A dupla de artistas, que desde o início das manifestações em 11 de julho mostraram seu apoio ao povo da Ilha na luta por seus direitos, conversou com Cedric Richmond e Juan González sobre a postura do governo norte-americano em relação ao SOS Cuba.
Richmond é o assessor principal e diretor do escritório de participação pública da Casa Branca, e González é o diretor do Conselho de Segurança Nacional (CSN) para o hemisfério ocidental.

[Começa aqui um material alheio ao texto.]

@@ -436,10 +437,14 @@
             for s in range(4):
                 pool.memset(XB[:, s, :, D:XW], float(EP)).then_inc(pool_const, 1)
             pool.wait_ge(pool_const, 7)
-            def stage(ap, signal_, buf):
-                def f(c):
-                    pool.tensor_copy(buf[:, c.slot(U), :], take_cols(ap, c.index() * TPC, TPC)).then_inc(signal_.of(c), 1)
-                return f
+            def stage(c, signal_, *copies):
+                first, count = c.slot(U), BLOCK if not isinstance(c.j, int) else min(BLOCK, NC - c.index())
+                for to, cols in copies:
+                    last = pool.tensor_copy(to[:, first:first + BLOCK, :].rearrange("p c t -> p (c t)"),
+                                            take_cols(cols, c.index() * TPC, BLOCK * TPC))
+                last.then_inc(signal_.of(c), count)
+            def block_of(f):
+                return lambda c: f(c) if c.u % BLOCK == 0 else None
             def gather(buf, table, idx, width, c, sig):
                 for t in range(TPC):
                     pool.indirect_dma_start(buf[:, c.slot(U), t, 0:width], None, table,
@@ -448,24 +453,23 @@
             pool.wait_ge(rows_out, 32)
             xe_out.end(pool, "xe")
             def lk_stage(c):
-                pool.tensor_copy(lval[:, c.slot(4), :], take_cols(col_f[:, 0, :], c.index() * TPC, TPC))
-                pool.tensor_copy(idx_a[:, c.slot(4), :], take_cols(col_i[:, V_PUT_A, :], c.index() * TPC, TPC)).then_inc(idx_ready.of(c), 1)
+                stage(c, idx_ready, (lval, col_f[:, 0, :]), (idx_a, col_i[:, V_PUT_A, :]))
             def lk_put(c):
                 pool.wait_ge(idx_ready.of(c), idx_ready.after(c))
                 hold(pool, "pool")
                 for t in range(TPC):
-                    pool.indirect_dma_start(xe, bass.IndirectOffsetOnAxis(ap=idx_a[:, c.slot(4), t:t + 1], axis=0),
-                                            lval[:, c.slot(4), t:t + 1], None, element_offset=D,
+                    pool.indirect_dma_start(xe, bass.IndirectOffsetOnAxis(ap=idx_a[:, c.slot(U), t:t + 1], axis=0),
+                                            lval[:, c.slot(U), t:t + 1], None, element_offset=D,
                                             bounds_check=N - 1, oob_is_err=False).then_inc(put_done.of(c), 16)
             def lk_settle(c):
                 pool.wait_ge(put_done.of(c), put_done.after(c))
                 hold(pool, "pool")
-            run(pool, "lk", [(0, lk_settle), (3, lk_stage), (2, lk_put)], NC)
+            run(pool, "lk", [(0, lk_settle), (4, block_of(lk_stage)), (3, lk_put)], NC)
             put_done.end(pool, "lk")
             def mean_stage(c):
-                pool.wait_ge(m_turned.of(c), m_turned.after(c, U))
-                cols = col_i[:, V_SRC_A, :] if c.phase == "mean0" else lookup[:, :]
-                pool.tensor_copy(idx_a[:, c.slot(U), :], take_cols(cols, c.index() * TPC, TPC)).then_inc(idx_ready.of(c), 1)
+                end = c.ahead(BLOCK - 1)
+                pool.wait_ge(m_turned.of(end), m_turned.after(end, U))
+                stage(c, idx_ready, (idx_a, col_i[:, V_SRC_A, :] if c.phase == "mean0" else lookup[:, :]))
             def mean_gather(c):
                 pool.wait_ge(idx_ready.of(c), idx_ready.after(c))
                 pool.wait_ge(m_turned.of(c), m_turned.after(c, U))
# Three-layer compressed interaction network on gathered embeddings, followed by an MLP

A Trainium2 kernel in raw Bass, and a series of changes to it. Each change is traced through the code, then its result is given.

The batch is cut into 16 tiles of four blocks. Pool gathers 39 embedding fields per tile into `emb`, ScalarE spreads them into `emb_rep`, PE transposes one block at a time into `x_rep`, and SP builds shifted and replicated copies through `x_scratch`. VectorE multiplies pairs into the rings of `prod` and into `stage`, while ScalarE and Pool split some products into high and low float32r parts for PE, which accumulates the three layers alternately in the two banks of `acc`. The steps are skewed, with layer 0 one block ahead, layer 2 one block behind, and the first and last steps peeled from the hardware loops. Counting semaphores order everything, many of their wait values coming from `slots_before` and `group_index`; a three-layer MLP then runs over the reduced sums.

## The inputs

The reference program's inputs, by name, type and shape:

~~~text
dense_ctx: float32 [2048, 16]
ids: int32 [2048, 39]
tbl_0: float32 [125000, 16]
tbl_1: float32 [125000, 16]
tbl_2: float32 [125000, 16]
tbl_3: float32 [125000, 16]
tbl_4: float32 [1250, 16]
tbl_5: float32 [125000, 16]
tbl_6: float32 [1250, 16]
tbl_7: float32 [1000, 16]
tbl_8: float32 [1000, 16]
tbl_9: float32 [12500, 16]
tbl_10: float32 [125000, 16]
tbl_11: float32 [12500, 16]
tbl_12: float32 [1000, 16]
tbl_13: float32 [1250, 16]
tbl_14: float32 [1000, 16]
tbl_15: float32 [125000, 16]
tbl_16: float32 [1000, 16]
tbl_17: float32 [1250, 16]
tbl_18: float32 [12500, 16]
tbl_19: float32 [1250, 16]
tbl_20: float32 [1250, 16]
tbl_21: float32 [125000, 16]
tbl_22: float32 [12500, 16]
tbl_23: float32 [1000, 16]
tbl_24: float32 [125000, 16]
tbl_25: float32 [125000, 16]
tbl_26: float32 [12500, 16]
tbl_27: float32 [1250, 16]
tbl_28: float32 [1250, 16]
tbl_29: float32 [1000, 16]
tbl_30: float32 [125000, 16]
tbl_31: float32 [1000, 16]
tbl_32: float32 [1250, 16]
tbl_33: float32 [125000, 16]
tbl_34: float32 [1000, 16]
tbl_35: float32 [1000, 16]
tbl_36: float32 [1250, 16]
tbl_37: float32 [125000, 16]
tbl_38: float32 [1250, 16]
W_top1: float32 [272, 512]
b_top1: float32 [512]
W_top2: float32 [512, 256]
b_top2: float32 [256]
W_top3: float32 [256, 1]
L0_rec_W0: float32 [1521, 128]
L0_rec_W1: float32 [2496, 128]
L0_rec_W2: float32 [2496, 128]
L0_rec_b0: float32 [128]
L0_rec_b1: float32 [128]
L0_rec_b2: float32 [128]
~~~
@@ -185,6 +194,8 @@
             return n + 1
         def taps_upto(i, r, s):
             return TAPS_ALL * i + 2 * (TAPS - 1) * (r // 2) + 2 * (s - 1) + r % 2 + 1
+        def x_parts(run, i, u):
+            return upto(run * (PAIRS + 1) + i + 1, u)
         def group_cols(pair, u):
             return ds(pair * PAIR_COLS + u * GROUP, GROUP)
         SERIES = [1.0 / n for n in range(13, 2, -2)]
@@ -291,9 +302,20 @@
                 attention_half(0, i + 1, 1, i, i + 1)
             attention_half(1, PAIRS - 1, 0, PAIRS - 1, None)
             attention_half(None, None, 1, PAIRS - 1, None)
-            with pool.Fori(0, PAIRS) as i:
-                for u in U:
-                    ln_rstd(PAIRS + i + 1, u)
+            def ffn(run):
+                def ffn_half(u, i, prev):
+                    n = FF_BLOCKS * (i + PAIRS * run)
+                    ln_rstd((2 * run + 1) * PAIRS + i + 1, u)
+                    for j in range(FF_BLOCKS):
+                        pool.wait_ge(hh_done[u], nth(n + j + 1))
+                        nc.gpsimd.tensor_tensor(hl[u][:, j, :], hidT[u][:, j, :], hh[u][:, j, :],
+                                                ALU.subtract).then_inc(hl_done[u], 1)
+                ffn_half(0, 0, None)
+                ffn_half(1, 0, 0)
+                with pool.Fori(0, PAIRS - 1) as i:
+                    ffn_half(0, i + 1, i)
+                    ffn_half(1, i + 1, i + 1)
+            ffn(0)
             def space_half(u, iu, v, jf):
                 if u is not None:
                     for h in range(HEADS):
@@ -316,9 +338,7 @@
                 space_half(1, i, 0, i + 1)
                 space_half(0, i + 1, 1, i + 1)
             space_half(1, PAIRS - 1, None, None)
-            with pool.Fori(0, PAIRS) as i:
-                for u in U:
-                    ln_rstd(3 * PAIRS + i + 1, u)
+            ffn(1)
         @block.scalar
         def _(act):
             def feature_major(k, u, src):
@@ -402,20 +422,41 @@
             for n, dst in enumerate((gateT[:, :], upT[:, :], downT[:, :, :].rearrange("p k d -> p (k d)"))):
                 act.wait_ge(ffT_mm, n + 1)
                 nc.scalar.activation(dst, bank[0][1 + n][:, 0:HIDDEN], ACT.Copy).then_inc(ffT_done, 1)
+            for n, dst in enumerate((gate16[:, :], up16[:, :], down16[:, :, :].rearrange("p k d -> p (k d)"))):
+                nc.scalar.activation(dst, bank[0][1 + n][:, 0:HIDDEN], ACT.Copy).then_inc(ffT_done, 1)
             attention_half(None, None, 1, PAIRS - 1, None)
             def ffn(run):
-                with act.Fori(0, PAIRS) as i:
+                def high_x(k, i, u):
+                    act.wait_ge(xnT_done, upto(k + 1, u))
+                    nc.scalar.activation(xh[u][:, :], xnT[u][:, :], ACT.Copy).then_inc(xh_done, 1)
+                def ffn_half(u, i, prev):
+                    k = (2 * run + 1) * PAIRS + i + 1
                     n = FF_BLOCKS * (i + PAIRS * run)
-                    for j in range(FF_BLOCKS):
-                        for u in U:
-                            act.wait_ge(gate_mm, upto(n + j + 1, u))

Ambos debateram com vários líderes da comunidade cubano-americana sobre suas preocupações e recomendações políticas após os recentes acontecimentos na nação caribenha.
Segundo informações obtidas pela CiberCuba, além dos Estefan, participaram o ator Andy García; Carlos Saladrigas e Rick Herrero, diretores do Cuba Study Group; o investidor e empresário Mike Fernández; o empresário e mecenas das artes Carlos de la Cruz; Manny Díaz, ex-prefeito de Miami e presidente do Partido Democrata da Flórida; o ex-congressista Joe García e María Carla Chicuén, diretora executiva da Casa Cuba na Universidade Internacional da Flórida, entre outros.
Na terça-feira, a secretária de imprensa da Casa Branca, Jen Psaki, disse que a administração de Joe Biden está implementando medidas para apoiar o povo cubano, como buscar maneiras de melhorar o acesso à Internet na Ilha.
"Também estamos buscando aproveitar nossos parceiros de organizações internacionais para aumentar os fluxos de assistência humanitária a Cuba", disse Psaki em coletiva de imprensa.
O governo democrata também está trabalhando para identificar os agentes que usaram a violência contra os manifestantes pacíficos e formará um grupo de trabalho para encontrar a forma mais eficaz de fazer com que as remessas cheguem diretamente ao povo.
"Que esse dinheiro ou financiamento não chegue às mãos do regime nem lhes permita encher os bolsos", destacou Psaki.
Após as protestas de milhares de pessoas que saíram às ruas em Cuba exigindo liberdade, e da violenta repressão por parte das forças do regime, o governo dos Estados Unidos mudou sua estratégia e começou a dar máxima prioridade ao tema Cuba.
"A Casa Branca está acompanhando de perto a situação em Cuba e [...] abordar o momento e a situação atual em Cuba é uma prioridade absoluta para a Administração", indicou uma declaração oficial da Casa Branca.